Material to process:

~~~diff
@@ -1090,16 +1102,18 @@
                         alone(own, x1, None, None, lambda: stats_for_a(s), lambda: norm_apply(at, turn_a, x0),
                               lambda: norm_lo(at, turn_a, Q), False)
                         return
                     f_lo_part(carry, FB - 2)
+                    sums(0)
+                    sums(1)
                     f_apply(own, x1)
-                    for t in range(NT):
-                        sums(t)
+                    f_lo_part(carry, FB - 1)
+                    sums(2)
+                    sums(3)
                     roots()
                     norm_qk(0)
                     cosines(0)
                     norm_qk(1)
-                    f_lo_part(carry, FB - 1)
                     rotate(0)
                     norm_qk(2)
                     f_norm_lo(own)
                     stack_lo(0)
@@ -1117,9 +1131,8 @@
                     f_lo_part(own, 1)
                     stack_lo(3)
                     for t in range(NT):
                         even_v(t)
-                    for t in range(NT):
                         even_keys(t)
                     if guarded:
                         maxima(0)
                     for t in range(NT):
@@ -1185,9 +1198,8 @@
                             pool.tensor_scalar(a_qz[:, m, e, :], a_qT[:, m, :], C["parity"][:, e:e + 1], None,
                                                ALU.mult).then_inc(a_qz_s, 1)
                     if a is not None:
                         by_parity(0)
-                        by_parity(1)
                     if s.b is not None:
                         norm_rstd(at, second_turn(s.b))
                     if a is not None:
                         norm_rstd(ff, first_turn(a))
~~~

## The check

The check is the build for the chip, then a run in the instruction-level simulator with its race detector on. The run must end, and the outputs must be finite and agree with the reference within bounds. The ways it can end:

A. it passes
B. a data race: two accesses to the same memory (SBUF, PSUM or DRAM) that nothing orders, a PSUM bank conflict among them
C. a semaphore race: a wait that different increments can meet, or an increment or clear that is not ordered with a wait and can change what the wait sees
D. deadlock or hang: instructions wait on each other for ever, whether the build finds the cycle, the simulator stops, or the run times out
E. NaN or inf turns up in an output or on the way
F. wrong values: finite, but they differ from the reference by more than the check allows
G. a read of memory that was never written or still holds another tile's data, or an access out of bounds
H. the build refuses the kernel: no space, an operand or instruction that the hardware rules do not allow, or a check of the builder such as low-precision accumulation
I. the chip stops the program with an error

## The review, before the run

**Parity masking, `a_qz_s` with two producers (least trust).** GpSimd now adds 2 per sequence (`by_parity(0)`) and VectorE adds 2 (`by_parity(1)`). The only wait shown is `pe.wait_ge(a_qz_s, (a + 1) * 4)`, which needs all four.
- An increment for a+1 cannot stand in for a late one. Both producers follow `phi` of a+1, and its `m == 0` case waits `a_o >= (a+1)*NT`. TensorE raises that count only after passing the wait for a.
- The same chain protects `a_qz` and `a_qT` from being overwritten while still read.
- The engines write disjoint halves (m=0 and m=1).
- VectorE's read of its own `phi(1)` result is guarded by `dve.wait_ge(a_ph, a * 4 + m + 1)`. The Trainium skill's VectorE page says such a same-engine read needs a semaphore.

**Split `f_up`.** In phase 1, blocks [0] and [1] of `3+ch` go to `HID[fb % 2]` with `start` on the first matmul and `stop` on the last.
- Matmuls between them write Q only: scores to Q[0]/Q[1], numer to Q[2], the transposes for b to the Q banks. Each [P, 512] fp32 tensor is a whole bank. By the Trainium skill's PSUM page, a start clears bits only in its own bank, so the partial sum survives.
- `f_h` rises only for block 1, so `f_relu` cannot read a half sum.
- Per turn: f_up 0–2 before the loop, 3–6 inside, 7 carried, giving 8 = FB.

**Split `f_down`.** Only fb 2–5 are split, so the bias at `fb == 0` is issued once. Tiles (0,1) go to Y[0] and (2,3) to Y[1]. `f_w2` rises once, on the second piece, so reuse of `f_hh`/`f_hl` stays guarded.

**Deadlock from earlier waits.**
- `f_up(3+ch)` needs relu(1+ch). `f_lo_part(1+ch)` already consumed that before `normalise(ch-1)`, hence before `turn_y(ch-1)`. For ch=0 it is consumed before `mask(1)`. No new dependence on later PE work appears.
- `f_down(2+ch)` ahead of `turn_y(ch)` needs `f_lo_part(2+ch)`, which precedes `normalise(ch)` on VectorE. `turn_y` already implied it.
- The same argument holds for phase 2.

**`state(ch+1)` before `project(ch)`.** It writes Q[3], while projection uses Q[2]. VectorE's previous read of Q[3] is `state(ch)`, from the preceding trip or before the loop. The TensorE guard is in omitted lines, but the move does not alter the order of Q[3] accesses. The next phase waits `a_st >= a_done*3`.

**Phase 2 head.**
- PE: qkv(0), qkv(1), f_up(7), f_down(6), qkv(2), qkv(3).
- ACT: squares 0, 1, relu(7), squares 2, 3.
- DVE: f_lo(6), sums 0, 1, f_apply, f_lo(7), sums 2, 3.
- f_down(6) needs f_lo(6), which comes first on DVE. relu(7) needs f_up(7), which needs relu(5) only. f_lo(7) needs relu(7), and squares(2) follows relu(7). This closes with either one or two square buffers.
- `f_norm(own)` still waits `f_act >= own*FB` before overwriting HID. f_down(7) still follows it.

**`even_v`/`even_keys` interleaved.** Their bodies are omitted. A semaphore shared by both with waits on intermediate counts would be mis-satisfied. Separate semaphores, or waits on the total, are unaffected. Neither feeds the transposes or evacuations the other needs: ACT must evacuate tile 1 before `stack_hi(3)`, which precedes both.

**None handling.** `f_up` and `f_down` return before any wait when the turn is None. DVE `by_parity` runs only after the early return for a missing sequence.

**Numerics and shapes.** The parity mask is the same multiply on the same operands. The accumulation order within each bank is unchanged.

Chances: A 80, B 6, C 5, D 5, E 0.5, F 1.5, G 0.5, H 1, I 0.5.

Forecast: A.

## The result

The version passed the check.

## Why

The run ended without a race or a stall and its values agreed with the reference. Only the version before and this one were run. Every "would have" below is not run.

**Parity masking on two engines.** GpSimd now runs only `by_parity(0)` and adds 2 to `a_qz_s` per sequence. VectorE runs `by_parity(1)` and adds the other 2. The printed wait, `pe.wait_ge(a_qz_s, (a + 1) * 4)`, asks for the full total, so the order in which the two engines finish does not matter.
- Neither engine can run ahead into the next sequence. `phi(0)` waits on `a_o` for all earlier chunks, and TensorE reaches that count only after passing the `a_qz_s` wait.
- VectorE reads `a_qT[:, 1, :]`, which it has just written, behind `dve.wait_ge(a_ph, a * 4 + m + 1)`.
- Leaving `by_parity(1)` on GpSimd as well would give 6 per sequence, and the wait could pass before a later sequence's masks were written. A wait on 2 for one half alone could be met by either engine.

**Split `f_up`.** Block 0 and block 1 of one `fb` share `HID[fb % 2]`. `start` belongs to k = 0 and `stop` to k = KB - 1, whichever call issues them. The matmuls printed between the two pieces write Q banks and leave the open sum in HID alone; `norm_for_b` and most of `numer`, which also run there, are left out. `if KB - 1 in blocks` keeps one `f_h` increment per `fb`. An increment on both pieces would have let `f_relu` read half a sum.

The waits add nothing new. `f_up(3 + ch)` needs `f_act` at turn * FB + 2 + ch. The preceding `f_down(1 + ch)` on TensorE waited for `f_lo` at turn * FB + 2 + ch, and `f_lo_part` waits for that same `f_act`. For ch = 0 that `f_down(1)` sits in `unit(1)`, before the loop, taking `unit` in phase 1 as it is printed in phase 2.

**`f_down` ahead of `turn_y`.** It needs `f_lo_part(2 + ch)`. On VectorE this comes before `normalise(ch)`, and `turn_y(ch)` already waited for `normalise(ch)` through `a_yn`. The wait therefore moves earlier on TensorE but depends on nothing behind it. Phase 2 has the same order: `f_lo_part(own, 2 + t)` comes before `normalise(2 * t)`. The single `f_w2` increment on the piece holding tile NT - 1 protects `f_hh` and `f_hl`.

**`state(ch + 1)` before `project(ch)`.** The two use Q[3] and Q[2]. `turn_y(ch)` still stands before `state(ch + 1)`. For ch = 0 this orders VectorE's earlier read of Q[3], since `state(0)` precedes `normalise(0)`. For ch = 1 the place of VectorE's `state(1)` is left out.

Instructions to follow: Everything from the line with "The run ended" through the line with "by either engine." should be written out exactly as it appears above, end lines included, and nothing outside that range.

Written solution:
The run ended without a race or a stall and its values agreed with the reference. Only the version before and this one were run. Every "would have" below is not run.

**Parity masking on two engines.** GpSimd now runs only `by_parity(0)` and adds 2 to `a_qz_s` per sequence. VectorE runs `by_parity(1)` and adds the other 2. The printed wait, `pe.wait_ge(a_qz_s, (a + 1) * 4)`, asks for the full total, so the order in which the two engines finish does not matter.
- Neither engine can run ahead into the next sequence. `phi(0)` waits on `a_o` for all earlier chunks, and TensorE reaches that count only after passing the `a_qz_s` wait.
- VectorE reads `a_qT[:, 1, :]`, which it has just written, behind `dve.wait_ge(a_ph, a * 4 + m + 1)`.
- Leaving `by_parity(1)` on GpSimd as well would give 6 per sequence, and the wait could pass before a later sequence's masks were written. A wait on 2 for one half alone could be met by either engine.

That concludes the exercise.